Friday, June 07, 2013

BioNames - Phylogenies? Yes, phylogenies

One of the things that didn't make last week's deadline for launching BioNames was the inclusion of phylogenies. This was disappointing as one of the reasons I built BioNames was to help span what I see as the gulf between classical biodiversity informatics and its emphasis on taxonomic names and classification, and modern phylogenetics where the tree is the primary focus, not some arbitrary way to partition it up.

So, where to get lots of phylogenies? I use the wonderful PhyLoTA database built by Mike Sanderson and colleagues:
Sanderson, M., Boss, D., Chen, D., Cranston, K., & Wehe, A. (2008). The PhyLoTA Browser: Processing GenBank for Molecular Phylogenetics Research. Systematic Biology, 57(3), 335-346. doi:10.1080/10635150802158688

I grabbed a dump of the trees, matched them to sequences in GenBank (more accurately, the European version, EMBL), did some post processing of those sequences, through them into CouchDB, built a SVG viewer, and voilĂ .

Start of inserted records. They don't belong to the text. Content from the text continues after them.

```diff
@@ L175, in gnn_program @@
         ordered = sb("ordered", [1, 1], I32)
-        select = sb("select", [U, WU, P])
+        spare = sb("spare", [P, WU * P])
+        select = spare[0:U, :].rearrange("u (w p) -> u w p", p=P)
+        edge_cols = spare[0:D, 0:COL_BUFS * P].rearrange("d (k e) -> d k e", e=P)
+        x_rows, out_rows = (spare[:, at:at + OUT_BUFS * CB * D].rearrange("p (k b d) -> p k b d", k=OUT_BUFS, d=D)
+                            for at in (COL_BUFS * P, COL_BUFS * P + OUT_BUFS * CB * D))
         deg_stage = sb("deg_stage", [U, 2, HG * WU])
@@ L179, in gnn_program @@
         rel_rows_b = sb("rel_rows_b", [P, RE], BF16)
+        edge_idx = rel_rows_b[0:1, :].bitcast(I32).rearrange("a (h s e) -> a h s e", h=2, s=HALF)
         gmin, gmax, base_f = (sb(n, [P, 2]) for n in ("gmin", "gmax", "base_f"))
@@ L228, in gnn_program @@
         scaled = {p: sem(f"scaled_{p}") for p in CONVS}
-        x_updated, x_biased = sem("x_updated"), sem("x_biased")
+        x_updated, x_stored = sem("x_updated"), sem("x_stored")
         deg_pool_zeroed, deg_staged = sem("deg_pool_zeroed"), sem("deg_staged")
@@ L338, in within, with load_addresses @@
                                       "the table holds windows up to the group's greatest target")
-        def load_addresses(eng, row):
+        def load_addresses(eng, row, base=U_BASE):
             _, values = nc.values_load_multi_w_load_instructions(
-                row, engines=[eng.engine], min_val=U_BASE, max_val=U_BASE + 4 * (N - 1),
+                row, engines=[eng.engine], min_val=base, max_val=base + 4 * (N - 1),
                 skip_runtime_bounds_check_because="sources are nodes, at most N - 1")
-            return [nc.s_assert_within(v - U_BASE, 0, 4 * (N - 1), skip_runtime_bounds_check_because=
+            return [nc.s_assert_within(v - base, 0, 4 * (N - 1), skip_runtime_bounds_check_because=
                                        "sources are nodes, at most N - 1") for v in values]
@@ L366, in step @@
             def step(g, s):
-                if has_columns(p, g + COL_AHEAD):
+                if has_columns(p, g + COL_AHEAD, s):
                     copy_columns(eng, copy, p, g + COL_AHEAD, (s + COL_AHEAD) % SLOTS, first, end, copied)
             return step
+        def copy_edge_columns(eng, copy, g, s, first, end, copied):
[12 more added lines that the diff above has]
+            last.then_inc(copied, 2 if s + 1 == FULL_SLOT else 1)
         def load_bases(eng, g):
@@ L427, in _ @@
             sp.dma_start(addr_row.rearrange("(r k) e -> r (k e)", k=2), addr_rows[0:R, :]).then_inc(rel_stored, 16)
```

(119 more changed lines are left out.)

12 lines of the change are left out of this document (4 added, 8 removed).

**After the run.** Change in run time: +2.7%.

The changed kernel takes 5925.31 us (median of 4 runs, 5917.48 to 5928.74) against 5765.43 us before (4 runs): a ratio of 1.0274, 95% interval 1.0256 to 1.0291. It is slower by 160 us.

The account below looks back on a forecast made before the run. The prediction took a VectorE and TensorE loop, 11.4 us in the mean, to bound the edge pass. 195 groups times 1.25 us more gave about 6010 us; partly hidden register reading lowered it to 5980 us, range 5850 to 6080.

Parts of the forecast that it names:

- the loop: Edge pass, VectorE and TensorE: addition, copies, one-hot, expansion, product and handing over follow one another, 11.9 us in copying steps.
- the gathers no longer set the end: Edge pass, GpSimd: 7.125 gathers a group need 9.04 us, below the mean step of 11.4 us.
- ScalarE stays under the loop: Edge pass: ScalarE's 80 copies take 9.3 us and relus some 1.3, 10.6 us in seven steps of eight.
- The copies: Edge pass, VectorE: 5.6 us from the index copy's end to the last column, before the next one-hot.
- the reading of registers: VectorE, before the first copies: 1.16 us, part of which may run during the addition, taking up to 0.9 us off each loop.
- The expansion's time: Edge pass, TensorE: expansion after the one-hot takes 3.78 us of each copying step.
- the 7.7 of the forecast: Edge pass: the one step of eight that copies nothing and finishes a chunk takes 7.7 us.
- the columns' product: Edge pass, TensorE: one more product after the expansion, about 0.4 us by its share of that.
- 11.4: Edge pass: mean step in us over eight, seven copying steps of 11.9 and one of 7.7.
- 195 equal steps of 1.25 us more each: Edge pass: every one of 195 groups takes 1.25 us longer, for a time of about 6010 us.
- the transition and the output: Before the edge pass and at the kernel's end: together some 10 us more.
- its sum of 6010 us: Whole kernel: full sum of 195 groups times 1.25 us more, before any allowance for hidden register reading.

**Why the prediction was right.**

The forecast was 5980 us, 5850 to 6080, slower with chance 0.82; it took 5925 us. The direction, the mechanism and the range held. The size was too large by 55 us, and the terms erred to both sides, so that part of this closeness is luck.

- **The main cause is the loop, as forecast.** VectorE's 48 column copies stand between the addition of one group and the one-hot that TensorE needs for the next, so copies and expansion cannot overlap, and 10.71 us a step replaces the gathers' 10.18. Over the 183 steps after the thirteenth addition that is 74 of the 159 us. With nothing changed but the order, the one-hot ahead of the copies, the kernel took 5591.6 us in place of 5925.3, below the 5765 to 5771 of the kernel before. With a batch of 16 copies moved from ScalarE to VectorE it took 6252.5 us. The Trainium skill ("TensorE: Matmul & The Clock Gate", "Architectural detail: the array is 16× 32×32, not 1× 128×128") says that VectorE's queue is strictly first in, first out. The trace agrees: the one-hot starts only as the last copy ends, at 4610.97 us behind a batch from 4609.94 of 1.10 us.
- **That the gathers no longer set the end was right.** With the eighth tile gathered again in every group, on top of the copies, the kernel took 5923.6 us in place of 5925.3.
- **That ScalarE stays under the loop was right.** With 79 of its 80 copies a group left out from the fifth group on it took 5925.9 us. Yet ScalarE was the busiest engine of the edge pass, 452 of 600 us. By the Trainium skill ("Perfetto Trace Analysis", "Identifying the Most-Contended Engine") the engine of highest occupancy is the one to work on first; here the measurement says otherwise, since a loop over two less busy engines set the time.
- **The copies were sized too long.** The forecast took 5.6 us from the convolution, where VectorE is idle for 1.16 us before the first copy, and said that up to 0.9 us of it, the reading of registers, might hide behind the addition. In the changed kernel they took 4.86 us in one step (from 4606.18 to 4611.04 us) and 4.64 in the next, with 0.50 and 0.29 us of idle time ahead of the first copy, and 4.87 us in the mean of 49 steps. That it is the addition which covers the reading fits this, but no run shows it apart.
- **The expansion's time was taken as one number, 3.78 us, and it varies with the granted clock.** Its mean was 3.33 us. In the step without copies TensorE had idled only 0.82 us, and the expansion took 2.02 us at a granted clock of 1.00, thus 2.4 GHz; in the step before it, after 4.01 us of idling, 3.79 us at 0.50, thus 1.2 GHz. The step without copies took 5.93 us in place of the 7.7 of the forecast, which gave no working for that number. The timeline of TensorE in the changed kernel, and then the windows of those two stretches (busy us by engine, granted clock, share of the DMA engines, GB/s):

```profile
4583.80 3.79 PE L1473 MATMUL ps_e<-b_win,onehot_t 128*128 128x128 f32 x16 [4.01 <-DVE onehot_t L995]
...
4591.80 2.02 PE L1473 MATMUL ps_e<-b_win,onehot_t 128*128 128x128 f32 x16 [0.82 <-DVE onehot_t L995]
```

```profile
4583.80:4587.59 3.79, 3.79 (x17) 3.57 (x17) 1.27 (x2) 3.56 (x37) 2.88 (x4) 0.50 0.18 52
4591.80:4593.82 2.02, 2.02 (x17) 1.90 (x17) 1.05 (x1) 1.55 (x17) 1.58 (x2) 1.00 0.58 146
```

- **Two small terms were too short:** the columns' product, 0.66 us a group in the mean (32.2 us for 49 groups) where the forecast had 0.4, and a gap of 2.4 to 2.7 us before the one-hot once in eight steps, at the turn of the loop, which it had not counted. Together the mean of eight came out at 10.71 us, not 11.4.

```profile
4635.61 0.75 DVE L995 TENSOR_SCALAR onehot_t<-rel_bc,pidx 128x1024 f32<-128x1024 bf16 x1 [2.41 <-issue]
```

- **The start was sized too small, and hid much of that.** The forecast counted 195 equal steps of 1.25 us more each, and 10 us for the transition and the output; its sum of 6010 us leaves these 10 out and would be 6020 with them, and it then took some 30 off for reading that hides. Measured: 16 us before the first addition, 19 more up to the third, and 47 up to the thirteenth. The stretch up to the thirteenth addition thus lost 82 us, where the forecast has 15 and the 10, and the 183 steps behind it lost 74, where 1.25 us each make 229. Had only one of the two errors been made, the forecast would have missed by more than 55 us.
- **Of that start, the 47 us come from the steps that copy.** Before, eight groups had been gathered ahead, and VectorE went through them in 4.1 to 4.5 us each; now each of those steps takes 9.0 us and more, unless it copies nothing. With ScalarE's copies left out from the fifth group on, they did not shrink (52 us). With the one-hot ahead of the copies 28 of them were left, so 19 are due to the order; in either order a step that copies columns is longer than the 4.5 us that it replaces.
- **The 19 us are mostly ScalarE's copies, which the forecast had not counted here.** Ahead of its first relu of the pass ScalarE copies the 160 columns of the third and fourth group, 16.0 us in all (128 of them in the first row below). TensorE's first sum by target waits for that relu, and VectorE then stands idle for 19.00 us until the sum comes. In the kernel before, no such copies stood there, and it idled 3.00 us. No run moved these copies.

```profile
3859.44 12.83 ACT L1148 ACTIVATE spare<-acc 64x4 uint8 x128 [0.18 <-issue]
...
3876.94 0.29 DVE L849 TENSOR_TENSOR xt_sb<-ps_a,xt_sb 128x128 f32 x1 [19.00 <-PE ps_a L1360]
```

Here is a tree for the fig wasp family Agaonidae, showing the interactive zoomable tree viewer, and thumbnails for other trees for this taxon:

Moretrees

Here is a phylogeny for a genus of deep-sea mussels (Bathymodiolus), showing a map based on those sequences that are georeferenced in GenBank:

Mussels

Lastly here is the page for the
bat family Vespertilionidae in the NCBI classification. Click on the "Data" tab to see this view.

Bats

There's still lots to do on this, but the key parts are in place. Personally I can happily while away the day just browsing through the trees, looking for case where taxa lack scientific names, obvious cases of synonymy (take a look at this tree for fiddler and ghost crabs, for example), and evidence that "species" have considerable internal phylogenetic structure.